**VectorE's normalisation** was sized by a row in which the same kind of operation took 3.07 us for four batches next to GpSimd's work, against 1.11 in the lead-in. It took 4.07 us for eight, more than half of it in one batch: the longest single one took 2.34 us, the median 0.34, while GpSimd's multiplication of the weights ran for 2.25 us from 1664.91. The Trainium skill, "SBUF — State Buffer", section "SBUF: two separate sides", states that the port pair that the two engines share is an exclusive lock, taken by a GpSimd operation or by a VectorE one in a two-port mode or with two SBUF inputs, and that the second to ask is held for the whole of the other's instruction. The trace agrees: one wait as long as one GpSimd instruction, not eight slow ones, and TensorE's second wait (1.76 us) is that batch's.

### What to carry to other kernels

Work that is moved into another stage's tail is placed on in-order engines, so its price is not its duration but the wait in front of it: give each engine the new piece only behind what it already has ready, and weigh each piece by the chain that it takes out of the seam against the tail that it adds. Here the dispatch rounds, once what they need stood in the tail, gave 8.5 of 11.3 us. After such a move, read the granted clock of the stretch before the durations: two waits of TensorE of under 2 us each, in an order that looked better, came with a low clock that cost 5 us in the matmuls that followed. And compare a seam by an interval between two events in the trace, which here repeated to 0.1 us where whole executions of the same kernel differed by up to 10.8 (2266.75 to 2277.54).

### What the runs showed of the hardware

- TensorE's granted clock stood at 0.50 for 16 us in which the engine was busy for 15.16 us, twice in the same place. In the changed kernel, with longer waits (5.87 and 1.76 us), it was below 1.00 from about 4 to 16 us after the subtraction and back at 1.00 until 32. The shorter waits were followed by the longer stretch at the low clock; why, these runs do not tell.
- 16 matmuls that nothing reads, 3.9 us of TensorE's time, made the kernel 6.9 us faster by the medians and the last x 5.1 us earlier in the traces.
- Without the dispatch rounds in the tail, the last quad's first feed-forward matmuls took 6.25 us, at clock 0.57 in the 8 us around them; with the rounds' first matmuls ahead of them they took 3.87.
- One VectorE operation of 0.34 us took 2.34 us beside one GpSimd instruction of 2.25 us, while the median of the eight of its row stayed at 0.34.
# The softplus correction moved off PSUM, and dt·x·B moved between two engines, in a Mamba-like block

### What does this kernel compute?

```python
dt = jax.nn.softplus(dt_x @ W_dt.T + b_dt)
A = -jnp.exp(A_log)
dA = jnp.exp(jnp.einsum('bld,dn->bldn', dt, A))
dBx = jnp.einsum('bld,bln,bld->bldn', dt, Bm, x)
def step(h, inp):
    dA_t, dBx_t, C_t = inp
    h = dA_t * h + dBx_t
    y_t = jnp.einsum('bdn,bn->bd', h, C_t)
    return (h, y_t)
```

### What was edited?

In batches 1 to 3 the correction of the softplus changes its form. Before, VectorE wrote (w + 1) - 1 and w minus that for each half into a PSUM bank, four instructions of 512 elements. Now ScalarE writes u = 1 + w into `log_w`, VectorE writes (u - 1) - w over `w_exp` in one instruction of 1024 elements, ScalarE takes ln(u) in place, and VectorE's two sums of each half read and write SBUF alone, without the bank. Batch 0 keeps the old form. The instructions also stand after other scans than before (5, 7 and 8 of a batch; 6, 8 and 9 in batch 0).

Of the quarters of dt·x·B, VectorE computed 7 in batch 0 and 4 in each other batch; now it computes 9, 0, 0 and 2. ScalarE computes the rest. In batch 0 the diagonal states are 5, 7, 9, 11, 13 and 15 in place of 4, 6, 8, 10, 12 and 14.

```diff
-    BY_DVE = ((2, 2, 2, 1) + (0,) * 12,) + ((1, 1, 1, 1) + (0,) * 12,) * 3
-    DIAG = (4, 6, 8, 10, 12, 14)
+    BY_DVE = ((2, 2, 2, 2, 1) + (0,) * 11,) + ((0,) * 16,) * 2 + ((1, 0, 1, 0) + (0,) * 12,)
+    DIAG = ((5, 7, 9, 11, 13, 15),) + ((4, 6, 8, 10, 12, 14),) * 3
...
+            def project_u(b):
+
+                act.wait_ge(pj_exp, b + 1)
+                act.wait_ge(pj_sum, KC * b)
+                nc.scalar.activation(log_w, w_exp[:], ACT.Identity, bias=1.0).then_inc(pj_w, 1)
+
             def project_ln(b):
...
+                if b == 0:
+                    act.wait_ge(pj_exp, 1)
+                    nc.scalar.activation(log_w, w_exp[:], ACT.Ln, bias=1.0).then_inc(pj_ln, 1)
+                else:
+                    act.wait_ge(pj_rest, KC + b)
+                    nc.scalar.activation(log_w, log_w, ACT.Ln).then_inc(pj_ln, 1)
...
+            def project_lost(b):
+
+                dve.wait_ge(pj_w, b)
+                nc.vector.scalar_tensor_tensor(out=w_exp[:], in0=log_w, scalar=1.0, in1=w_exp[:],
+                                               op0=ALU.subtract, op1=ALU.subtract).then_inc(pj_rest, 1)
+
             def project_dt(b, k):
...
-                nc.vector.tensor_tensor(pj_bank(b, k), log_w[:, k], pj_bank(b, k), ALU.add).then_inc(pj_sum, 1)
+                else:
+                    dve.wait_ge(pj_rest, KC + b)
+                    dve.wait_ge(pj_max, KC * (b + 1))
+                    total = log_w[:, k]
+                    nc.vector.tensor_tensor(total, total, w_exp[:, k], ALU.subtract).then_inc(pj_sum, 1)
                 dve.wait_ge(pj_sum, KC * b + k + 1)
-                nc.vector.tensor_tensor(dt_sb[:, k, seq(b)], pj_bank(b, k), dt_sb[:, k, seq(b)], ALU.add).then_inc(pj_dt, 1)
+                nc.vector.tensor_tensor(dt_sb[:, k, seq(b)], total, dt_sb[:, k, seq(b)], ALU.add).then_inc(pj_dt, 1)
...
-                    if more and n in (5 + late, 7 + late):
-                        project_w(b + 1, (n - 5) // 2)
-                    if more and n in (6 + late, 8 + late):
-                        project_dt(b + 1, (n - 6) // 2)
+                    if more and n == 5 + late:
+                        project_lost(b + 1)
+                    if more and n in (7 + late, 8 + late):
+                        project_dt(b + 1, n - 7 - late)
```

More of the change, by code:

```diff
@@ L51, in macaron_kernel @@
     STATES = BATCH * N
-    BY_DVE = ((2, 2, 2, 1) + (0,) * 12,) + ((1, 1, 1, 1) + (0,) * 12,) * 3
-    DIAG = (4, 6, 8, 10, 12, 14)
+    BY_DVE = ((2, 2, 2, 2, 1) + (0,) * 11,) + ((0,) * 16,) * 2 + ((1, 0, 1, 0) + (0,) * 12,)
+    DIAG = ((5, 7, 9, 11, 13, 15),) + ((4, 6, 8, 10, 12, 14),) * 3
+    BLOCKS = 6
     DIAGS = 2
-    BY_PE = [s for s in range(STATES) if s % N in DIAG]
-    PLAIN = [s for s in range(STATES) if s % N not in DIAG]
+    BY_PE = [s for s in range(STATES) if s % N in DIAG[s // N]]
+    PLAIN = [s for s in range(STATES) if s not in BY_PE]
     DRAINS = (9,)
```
◆ ◆ ◆ ◆ ◆
▶ **Aim of the exercise**:
If a line contains the word "they", it counts; please state how many such lines the records above have, and nothing more.

▶ **Output**:
2